WED, NOU, OYL, SVA and EU: 5 Canadian smallcap stocks to buy under $10

4 min read | May 12, 2022 10:45 AM EDT | By Kajal Jain

Highlights

  • Some small-cap stocks can hold more significant growth potential than mid-cap or large-cap stocks.
  • WED stock zoomed by almost 12 per cent in three months.
  • Nouveau Monde Graphite secured a grant worth C$ 5.75 from the Canadian government.

Some small-cap stocks can hold more significant growth potential than mid-cap or large-cap stocks as it is often believed that companies experience a low growth rate as they grow in size. When considered for long-term gains, such stocks can deliver substantial returns if market dynamics favour them.

Also read: SGML, WED, DE, NFG & QRC: 5 TSXV small-cap stocks for new investors

Here are five Canadian small-cap stocks that investors can add to their portfolios and even Tax-Free Savings Account (TFSA) for future gains. Also, all TSXV stocks mentioned here are under C$ 10.

The Westaim Corporation (TSXV: WED)

Westaim Corporation is an asset management firm that provides long term capital to businesses in the financial service sector.
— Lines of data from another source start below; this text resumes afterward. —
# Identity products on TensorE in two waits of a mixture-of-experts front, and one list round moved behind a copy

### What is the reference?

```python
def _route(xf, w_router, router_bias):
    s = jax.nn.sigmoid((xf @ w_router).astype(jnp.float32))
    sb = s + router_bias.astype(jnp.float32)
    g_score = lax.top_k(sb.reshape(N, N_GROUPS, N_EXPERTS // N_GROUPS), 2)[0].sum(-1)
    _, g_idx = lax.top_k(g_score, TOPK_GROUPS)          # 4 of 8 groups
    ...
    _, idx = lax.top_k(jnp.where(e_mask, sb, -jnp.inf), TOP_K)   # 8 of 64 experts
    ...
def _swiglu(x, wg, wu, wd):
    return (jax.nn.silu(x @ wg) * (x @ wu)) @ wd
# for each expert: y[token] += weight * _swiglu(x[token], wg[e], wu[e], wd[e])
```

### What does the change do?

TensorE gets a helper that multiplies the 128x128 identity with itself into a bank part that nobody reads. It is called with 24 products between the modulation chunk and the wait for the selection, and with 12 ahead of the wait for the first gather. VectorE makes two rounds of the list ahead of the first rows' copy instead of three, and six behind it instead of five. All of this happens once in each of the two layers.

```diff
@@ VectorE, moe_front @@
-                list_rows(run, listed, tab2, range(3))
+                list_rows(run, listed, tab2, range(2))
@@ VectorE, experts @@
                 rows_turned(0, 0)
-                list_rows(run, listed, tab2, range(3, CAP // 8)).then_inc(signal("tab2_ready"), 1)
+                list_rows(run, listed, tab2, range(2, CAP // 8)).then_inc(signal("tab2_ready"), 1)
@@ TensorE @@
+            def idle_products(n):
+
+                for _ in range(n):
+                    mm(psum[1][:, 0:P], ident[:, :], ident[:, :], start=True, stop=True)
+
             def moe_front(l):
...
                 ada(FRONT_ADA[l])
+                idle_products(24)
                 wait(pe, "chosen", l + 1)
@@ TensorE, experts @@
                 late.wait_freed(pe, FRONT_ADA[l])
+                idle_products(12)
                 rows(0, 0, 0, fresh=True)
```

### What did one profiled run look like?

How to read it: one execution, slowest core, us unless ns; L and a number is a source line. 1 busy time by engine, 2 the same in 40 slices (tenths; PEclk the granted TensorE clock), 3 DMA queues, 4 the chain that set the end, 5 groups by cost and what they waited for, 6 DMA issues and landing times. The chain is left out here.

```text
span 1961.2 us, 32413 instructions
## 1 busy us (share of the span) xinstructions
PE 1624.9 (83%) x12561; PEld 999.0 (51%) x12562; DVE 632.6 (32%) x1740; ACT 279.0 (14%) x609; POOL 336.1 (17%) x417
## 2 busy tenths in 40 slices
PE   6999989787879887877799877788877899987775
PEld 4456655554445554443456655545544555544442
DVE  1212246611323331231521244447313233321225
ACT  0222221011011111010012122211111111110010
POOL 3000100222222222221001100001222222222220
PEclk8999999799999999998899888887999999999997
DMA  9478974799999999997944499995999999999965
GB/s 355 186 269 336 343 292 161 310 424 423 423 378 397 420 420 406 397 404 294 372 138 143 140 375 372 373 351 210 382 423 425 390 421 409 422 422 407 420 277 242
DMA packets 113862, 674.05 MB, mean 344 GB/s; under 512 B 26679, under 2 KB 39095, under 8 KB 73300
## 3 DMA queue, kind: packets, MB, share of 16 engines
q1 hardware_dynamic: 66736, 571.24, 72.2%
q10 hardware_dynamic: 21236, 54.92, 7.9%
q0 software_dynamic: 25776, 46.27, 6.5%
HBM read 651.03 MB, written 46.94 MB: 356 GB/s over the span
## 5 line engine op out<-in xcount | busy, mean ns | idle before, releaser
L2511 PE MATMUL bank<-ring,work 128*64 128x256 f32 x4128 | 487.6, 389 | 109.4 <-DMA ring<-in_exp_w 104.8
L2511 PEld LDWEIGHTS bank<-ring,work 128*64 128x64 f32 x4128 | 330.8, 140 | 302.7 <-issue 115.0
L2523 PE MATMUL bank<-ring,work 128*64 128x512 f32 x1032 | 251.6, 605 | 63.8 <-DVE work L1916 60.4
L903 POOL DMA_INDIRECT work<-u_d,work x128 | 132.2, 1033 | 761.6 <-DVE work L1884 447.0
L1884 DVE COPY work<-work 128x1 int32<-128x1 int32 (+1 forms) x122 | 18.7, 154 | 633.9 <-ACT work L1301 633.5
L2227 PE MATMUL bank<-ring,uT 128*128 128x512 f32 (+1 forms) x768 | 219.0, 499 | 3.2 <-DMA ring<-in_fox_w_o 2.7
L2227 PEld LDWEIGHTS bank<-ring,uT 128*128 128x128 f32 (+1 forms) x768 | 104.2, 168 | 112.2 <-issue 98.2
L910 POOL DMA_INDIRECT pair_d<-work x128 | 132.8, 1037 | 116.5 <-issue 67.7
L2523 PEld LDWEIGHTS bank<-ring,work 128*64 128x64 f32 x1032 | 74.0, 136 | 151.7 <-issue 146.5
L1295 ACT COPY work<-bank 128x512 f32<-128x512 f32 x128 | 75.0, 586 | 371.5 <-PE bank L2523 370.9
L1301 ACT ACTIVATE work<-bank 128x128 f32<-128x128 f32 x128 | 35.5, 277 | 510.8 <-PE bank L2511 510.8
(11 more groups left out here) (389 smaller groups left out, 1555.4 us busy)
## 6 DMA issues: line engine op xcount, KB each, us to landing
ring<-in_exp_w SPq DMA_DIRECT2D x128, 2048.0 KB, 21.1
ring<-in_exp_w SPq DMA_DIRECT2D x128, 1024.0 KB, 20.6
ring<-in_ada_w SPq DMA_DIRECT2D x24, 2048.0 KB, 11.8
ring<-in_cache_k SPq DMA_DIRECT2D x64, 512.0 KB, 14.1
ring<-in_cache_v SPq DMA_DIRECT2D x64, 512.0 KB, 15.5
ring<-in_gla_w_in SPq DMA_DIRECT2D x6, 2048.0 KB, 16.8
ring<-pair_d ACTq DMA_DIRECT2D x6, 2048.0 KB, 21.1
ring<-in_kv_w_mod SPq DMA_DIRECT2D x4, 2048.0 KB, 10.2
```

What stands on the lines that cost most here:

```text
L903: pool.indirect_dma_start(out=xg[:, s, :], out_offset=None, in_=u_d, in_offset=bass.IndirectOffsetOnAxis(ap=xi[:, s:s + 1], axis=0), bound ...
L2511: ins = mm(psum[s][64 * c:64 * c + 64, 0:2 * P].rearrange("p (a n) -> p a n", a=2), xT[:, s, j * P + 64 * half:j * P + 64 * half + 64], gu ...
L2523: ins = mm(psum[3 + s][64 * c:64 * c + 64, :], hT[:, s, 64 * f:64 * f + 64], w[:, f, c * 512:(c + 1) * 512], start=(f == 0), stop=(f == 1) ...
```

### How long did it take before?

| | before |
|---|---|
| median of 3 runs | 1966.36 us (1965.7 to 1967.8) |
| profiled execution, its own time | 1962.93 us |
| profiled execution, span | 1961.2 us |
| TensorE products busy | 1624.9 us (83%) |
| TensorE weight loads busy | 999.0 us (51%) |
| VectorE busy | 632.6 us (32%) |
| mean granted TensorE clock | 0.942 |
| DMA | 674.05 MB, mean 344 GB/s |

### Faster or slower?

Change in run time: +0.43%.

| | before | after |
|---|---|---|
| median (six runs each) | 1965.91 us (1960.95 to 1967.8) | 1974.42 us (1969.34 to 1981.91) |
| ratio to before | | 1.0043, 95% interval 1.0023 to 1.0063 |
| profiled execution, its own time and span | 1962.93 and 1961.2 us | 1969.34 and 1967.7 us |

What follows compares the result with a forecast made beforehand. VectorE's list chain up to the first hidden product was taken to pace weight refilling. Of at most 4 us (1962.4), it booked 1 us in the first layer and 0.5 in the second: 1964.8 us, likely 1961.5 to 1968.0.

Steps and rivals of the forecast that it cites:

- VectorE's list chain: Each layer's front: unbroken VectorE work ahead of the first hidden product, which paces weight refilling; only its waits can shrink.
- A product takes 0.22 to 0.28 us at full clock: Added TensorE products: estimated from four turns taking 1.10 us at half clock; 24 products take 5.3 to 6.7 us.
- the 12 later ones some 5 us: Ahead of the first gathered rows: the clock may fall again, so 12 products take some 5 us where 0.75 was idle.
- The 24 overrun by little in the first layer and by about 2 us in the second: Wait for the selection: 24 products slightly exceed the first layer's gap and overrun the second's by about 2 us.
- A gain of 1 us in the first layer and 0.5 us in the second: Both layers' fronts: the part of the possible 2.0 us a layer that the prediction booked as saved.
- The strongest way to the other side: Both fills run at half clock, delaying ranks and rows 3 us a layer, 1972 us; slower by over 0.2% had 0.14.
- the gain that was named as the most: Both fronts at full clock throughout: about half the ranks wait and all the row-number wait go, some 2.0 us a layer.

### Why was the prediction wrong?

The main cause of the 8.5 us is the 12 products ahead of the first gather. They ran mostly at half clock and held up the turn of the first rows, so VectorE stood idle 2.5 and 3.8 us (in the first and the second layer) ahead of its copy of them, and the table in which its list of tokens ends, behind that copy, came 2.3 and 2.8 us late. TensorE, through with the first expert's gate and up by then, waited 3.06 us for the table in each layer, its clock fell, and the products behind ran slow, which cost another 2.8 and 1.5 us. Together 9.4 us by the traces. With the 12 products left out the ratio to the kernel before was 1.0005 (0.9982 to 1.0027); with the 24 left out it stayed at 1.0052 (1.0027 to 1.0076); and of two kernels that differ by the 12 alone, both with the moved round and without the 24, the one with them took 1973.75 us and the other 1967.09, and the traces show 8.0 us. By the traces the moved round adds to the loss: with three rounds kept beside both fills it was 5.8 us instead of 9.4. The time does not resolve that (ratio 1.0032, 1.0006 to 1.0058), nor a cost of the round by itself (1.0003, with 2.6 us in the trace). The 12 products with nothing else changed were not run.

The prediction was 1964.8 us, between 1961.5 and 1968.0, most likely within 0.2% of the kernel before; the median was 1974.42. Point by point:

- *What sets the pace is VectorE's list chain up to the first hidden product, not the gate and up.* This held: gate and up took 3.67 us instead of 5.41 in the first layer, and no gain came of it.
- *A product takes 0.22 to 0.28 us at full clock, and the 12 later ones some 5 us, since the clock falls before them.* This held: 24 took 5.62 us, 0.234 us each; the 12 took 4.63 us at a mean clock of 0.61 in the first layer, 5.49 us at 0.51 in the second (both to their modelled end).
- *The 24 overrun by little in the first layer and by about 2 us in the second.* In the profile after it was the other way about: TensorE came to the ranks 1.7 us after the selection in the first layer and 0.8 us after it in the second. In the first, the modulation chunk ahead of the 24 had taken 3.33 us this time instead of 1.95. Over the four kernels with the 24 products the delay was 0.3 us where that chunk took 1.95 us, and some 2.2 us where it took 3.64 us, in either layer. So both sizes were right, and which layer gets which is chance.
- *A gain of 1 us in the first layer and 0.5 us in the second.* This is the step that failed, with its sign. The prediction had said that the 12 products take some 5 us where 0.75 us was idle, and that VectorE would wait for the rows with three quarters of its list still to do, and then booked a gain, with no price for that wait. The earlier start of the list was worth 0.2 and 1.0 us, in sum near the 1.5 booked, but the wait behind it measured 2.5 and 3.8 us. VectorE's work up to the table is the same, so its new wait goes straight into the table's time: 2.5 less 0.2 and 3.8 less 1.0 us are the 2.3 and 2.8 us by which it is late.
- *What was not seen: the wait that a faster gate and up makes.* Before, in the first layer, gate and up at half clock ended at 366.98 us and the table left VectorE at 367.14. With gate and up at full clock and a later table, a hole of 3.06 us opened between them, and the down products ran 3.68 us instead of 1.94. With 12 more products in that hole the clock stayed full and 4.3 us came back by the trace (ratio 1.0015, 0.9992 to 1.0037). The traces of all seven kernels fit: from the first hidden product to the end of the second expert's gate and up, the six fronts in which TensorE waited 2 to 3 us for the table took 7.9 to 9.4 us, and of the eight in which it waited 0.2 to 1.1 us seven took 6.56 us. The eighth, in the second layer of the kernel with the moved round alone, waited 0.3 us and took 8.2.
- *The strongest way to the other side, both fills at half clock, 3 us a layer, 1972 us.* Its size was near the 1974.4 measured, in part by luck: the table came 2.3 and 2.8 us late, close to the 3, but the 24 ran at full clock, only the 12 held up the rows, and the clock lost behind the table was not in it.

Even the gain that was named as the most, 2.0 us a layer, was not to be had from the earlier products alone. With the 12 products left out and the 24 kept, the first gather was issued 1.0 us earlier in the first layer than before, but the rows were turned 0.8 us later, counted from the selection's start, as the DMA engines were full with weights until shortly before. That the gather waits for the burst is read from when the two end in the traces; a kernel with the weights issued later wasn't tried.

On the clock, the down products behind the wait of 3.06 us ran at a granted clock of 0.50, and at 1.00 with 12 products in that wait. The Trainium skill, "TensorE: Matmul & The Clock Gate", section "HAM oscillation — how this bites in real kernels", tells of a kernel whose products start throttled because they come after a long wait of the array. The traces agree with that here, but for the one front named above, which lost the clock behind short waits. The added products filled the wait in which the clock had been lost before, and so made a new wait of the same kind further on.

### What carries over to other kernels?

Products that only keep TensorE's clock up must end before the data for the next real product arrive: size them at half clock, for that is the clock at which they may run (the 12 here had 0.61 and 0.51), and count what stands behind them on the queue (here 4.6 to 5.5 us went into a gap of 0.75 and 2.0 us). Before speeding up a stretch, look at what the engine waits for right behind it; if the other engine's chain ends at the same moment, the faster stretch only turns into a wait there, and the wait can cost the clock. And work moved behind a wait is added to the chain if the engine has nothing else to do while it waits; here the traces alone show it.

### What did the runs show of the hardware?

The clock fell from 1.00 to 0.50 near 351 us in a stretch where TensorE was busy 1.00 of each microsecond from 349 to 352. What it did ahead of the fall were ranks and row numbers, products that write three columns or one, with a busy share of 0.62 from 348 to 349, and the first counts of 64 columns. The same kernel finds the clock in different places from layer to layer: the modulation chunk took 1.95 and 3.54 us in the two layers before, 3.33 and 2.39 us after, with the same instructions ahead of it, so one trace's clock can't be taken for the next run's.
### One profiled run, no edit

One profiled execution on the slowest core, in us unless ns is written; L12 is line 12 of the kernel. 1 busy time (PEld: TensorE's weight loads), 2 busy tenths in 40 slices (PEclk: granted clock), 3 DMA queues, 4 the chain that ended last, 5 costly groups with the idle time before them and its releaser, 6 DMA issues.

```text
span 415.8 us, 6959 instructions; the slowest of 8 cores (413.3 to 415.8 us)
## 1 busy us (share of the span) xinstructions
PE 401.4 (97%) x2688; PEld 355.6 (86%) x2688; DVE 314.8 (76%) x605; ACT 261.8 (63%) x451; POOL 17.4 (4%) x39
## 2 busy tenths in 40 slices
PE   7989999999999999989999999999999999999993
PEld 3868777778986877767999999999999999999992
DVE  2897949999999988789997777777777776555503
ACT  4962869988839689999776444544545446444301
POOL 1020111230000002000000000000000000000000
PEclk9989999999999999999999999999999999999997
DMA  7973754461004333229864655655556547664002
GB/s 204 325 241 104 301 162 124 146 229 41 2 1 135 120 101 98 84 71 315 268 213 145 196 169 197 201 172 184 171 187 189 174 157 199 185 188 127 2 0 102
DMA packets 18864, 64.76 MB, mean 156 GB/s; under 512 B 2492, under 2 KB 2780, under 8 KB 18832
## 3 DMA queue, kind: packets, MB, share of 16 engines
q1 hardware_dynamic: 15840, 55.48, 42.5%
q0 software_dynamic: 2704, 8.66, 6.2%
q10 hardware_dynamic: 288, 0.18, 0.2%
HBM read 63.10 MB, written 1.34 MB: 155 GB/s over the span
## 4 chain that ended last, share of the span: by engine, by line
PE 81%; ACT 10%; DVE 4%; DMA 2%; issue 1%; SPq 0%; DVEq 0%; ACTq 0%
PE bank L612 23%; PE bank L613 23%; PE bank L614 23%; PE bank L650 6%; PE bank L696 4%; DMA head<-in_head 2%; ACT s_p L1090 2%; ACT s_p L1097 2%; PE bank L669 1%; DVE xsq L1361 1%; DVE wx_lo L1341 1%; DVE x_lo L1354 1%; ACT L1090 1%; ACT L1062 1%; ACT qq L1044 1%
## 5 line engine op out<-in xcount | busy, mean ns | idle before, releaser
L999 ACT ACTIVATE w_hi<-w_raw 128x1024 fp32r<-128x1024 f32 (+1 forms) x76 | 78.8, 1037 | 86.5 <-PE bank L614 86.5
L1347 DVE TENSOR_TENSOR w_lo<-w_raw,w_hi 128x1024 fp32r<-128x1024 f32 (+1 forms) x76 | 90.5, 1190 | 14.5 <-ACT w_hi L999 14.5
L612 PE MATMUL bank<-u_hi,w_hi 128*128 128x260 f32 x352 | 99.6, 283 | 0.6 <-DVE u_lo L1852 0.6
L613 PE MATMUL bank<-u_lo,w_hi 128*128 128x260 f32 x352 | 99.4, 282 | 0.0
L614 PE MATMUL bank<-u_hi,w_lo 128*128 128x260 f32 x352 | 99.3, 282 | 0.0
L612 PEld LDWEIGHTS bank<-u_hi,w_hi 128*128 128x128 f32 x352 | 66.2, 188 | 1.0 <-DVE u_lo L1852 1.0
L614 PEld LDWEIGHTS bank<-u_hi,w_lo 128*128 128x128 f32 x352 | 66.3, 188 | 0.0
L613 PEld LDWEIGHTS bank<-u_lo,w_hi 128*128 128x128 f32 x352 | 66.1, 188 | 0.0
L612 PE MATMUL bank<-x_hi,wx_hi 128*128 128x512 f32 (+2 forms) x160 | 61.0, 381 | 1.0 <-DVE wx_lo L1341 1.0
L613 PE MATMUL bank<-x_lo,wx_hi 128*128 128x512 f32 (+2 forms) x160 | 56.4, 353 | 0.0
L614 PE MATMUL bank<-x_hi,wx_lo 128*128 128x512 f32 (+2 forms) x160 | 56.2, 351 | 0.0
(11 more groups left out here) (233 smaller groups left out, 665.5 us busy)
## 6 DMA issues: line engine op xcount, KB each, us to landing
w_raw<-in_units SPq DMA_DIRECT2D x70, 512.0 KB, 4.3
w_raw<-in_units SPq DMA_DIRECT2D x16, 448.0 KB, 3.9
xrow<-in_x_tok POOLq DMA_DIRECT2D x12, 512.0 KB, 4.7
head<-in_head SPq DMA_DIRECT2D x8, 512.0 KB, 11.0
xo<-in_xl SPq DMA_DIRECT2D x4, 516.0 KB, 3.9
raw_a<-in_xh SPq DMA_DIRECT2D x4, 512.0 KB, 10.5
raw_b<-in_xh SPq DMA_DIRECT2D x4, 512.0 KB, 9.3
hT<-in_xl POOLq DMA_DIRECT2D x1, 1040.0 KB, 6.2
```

The Canadian financial service firm had cash of US$ 6.6 million as of December 31, 2021, compared to US$ 8.7 million a year ago.

However, its Generally Accepted Accounting Principles (GAAP) profit and comprehensive income surged to US$ 6.7 million in Q4 2022 against a loss of US$ 14.5 million in the prior-year quarter.

WED stock zoomed by almost 12 per cent in three months and seems to have gained investors’ attention since late March, with a current Relative Strength Index (RSI) value of 59.91, based on EODHD/Others findings.

Also read: PRO, NXR, TCN, DRM & MRG: 5 TSX property stocks to buy before it's late

Nouveau Monde Graphite Inc (TSXV: NOU)

Nouveau Monde Graphite, abbreviated as NMG, secured a grant worth C$ 5.75 million for the deployment of its proprietary coating tech from the Canadian government under its flagship program, Sustainable Development Technology Canada (SDTC), in March. With this funding, the graphite company aims to fully integrate its local value chain to support the expanding lithium-ion battery market.

NOU stock slipped by over 46 per cent year-over-year (YoY) and, according to EODHD/Others, recorded an RSI value of 31.83 at the time of writing this.

CGX Energy Inc (TSXV:OYL)

CGX Energy is exploring petroleum and natural gas properties. Recently, the energy company and its joint venture (JV) partner, Frontera Energy Corporation (TSX: FEC), discovered light oil and gas condensate at Kawa-1 Exploration Well in May.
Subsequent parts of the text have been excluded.